大正時代から現代まで、その時代の経済事象をつぶさに追ってきた『週刊ダイヤモンド』。創刊約100年となるバックナンバーでは、日本経済の現代史が語られているといってもいい。本コラムでは、約100年間の『週刊ダイヤモンド』を紐解きながら歴史を逆引きしていく。今回は、戦時下の1940年に資本家として自由経済を守ろうとした商工相・小林一三と、国家管理を推進した当時の革新官僚・岸信介との対立を取り上げる。

「資本と経営の分離」をめぐる
商工相・小林一三と革新官僚・岸信介の対立

 近衛文麿は第2次政権の組閣にあたって、東京電燈社長を辞して関西へ帰っていた阪急の小林一三を商工大臣として迎えた。

 近衛首相は組閣後の1940年8月1日、「国策基本要綱」を発表する。

「官民協力による計画経済の遂行、特に主要物資の生産配給消費を貫く一元的統制機構の整備、金融統制の確立強化、重要産業、特に重化学工業及び機械工業の画期的発展」を目指す、としている(「新体制下の事業と経済」「ダイヤモンド」1940年8月15日臨時増刊号)

 9月には「資本と経営の分離」を商法改正によって行なう、という企画院原案が出てきた。財界にまた大反対運動が巻き起こる。
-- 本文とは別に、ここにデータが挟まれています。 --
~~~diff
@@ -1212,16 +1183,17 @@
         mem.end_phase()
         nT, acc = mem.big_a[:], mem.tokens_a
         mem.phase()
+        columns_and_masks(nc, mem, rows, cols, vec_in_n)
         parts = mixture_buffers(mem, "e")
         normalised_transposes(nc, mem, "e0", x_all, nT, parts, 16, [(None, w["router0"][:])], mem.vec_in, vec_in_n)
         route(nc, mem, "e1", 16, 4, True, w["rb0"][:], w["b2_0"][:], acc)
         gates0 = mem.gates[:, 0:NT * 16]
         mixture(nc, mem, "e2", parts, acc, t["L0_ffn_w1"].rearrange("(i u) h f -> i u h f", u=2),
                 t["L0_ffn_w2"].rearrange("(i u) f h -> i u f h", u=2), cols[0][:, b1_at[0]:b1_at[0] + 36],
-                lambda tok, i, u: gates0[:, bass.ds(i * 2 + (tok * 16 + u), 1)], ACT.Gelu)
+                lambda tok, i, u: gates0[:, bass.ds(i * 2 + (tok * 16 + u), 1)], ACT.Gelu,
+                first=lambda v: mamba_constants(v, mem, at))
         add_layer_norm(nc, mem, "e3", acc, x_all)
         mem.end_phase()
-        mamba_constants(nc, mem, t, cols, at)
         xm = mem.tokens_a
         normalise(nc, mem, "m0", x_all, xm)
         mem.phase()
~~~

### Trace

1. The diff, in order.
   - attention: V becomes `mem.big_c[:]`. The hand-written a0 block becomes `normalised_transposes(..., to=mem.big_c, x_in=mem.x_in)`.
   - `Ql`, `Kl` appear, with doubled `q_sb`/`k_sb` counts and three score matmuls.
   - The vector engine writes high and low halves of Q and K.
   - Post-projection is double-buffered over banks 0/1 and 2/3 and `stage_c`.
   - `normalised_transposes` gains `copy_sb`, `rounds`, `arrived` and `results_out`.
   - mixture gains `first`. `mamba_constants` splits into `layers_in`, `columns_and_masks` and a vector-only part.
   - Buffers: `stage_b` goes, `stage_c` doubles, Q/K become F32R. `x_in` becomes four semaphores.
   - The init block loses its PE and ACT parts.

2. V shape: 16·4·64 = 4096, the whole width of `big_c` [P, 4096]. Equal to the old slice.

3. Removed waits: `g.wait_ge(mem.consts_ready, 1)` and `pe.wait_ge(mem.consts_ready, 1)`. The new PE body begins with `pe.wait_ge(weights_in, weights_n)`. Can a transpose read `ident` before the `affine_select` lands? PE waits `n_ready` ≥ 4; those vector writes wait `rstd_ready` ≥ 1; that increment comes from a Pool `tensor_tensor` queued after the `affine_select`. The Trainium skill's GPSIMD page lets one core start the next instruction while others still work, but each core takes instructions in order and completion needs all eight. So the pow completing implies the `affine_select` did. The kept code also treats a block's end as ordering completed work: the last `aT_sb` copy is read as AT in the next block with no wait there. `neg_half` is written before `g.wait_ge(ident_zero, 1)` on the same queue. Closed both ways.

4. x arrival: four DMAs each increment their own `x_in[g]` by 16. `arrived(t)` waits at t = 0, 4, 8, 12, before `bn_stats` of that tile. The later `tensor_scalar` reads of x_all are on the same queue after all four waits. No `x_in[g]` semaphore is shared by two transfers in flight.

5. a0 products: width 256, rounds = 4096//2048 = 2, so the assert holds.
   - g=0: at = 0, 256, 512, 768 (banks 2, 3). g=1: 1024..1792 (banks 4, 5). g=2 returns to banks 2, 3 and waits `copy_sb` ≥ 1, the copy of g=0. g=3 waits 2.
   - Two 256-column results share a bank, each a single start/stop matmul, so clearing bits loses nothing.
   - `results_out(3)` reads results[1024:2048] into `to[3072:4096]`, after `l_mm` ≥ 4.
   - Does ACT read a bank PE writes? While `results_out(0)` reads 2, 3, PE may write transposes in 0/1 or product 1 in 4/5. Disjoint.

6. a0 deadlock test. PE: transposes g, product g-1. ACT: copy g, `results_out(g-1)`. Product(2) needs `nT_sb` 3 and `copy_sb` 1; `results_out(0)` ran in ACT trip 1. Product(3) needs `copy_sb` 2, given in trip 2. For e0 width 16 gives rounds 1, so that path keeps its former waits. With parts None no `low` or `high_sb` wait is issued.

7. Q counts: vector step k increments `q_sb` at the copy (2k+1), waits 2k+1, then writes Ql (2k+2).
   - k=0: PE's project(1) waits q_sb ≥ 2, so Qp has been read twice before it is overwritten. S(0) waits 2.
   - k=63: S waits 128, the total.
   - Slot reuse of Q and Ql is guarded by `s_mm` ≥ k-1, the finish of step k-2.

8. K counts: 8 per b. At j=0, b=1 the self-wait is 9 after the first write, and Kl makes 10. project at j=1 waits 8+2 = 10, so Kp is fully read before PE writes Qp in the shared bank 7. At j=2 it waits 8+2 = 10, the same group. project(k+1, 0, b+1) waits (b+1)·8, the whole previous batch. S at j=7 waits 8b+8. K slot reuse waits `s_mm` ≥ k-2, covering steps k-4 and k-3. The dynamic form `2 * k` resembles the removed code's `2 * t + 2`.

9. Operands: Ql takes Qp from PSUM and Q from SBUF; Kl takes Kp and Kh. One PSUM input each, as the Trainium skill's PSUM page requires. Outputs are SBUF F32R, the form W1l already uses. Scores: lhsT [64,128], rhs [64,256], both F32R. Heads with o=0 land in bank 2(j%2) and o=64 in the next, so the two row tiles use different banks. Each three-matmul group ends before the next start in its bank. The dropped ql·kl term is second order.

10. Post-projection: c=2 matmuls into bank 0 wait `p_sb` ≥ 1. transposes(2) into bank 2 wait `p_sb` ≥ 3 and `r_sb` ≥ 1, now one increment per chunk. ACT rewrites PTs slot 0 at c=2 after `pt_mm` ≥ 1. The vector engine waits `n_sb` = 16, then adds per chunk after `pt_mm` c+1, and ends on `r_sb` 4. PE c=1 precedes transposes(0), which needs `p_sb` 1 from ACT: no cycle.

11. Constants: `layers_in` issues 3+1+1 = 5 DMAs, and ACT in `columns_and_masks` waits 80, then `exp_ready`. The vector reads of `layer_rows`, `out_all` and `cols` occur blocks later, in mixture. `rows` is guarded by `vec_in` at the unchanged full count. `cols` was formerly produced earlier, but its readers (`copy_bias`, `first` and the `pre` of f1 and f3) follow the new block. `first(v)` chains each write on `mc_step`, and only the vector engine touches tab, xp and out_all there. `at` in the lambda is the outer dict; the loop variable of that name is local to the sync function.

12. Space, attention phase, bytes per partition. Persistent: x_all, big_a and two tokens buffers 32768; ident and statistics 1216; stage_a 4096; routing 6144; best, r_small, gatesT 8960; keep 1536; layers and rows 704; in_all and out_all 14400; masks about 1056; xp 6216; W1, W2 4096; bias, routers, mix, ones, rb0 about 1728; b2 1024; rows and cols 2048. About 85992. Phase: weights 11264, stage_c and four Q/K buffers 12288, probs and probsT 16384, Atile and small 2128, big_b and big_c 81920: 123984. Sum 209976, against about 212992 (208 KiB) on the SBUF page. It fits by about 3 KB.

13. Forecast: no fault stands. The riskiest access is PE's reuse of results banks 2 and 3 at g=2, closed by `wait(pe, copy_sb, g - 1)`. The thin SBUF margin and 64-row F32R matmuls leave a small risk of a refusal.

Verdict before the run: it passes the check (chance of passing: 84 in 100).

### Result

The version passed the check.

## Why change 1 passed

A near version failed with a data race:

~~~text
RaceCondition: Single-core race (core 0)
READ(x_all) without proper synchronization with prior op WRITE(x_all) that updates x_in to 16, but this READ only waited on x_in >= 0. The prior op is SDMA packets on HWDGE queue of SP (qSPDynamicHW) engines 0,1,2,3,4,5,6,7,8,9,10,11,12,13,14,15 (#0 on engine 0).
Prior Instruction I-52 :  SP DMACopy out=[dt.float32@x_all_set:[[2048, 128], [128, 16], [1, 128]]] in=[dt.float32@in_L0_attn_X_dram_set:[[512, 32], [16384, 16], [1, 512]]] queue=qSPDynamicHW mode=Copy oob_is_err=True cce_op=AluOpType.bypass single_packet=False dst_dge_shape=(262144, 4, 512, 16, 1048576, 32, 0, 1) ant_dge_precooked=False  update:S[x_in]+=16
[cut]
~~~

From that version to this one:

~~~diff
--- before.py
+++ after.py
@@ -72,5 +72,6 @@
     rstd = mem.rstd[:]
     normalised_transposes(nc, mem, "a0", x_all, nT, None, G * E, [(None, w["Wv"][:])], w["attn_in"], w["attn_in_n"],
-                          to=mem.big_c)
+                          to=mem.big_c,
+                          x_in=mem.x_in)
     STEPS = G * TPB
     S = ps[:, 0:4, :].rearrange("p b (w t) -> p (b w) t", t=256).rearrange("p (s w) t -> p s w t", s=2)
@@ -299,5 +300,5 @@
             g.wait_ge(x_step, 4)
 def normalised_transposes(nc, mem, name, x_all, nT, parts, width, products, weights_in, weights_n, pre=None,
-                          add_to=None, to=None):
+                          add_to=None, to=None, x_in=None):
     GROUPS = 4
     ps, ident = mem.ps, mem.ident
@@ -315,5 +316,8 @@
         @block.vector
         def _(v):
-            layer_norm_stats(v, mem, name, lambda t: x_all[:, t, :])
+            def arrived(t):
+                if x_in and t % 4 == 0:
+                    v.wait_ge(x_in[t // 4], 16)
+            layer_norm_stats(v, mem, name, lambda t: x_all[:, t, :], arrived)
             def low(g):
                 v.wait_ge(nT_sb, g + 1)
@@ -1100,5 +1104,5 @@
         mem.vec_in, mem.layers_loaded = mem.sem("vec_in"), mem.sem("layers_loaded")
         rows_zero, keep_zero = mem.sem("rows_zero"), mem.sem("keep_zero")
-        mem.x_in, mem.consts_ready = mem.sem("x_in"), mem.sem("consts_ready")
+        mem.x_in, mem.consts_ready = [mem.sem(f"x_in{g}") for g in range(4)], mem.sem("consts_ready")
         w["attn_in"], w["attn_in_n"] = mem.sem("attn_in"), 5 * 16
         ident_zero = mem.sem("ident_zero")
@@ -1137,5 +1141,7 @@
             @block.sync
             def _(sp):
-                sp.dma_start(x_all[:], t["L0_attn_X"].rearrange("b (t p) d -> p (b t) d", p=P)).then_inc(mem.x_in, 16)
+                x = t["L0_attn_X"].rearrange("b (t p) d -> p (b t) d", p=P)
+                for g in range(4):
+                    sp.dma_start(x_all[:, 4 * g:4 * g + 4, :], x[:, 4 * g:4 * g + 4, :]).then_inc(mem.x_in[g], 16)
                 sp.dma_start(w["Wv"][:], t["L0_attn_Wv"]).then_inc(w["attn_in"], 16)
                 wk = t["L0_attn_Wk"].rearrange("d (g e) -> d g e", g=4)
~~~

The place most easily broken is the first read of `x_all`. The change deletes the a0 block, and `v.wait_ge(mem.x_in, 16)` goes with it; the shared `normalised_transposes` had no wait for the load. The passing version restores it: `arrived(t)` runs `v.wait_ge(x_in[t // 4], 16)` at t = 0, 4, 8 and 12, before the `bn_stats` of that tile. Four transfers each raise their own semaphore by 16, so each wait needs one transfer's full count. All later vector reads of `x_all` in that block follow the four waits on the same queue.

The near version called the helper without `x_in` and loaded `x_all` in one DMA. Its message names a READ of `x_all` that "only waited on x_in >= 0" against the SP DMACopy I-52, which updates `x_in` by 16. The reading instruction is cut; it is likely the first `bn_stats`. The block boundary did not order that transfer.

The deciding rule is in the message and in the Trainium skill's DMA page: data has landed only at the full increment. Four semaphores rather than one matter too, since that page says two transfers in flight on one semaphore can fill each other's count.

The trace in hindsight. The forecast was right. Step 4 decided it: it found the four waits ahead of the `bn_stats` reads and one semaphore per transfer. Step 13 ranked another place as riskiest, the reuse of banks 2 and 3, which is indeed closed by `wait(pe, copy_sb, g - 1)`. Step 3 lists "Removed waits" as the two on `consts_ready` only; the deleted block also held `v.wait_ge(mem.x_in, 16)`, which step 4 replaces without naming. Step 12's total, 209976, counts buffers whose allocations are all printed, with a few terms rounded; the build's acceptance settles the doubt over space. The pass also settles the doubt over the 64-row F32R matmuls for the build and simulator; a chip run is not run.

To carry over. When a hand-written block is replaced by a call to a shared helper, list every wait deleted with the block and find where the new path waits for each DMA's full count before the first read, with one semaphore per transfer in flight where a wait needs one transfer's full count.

「資本と経営の分離」とは、企業の所有は株主・資本家のままで、経営を国有化して生産力を戦争へ集中させる、という統制経済の手法として企画院が編み出したものである。資本家の利潤はもちろん制限される。財界が反対するのは当然だろう。

「ダイヤモンド」はこう書いている。

「産業資本の奉還といふほどではなくとも、主要産業、国防産業の経営主体の問題」が重要だ。「民有国営か国有国営か」ということだが、「民有国営方式に則った発送電会社が、経営に難渋している」と、電力国家管理問題(連載前回参照)端緒からの連続性を指摘し、企業システムが大転換させられようとしている、と書いている(「ダイヤモンド」1940年8月15日臨時増刊号)。

 商工大臣・小林一三は資本家と電力経営者の期待を担って政権内部で闘った。対立したのは「資本と経営の分離」を推進する商工省事務次官・岸信介(1896-1987、戦後首相に)である。大臣は次官と論争し、ついに「要綱」から「資本と経営の分離」を撤回させた。